● **About this task**
Among the entries, which lines carry the string "spread"? Copy each of them.

Records contained in a dataset

_ _ _ _ _ _ _

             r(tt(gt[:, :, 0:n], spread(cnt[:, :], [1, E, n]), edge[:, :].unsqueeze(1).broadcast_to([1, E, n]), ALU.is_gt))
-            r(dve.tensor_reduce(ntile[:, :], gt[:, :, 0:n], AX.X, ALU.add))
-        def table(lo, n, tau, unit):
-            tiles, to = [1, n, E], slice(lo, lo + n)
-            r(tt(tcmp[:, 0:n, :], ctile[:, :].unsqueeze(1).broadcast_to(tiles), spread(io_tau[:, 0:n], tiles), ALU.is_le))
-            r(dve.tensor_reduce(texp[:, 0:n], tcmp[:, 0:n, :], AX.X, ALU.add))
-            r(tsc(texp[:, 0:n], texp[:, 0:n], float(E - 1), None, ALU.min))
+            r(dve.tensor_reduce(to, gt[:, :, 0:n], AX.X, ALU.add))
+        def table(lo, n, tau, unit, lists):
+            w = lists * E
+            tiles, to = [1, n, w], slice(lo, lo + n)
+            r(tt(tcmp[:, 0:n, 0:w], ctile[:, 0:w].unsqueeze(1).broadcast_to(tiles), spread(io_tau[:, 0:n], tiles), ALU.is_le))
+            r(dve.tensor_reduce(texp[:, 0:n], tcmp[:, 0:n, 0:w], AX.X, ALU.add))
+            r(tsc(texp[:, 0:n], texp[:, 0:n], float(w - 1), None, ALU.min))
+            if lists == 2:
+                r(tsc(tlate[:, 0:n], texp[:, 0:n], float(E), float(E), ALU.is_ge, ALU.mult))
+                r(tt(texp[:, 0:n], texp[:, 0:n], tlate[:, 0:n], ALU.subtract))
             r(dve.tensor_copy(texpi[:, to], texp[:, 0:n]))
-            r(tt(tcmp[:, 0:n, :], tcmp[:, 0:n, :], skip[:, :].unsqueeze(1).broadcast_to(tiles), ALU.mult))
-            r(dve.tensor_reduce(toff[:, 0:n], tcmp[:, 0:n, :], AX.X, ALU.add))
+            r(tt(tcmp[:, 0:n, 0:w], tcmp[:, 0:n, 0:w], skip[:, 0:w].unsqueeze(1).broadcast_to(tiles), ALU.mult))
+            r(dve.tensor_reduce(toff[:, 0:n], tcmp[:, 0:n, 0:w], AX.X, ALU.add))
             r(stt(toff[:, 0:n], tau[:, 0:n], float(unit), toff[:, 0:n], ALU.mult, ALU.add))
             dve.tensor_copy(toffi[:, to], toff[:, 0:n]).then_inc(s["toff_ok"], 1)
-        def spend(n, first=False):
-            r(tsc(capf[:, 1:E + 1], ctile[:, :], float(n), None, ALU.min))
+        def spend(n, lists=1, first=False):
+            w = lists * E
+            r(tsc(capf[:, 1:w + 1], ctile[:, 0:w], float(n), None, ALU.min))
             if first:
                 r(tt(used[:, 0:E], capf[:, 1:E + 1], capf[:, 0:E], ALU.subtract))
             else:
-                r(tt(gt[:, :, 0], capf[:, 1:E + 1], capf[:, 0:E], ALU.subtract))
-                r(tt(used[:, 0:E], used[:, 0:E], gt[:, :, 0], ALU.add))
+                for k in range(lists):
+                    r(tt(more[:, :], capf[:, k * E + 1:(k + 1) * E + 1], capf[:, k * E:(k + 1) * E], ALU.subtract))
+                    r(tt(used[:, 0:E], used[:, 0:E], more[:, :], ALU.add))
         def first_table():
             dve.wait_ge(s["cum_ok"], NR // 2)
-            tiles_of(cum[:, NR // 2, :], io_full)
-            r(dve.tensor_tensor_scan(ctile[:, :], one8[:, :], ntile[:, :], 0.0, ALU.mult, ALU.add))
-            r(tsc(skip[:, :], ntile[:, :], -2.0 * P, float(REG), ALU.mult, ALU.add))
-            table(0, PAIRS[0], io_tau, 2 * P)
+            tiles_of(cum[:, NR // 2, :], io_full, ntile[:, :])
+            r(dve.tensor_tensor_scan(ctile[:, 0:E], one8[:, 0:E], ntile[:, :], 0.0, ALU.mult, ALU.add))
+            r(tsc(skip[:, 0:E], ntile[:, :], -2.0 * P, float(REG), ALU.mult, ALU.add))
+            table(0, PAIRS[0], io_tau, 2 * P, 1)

_ _ _ _ _ _ _

● **Solution for this problem**
             r(tt(gt[:, :, 0:n], spread(cnt[:, :], [1, E, n]), edge[:, :].unsqueeze(1).broadcast_to([1, E, n]), ALU.is_gt))
-            r(tt(tcmp[:, 0:n, :], ctile[:, :].unsqueeze(1).broadcast_to(tiles), spread(io_tau[:, 0:n], tiles), ALU.is_le))
+            r(tt(tcmp[:, 0:n, 0:w], ctile[:, 0:w].unsqueeze(1).broadcast_to(tiles), spread(io_tau[:, 0:n], tiles), ALU.is_le))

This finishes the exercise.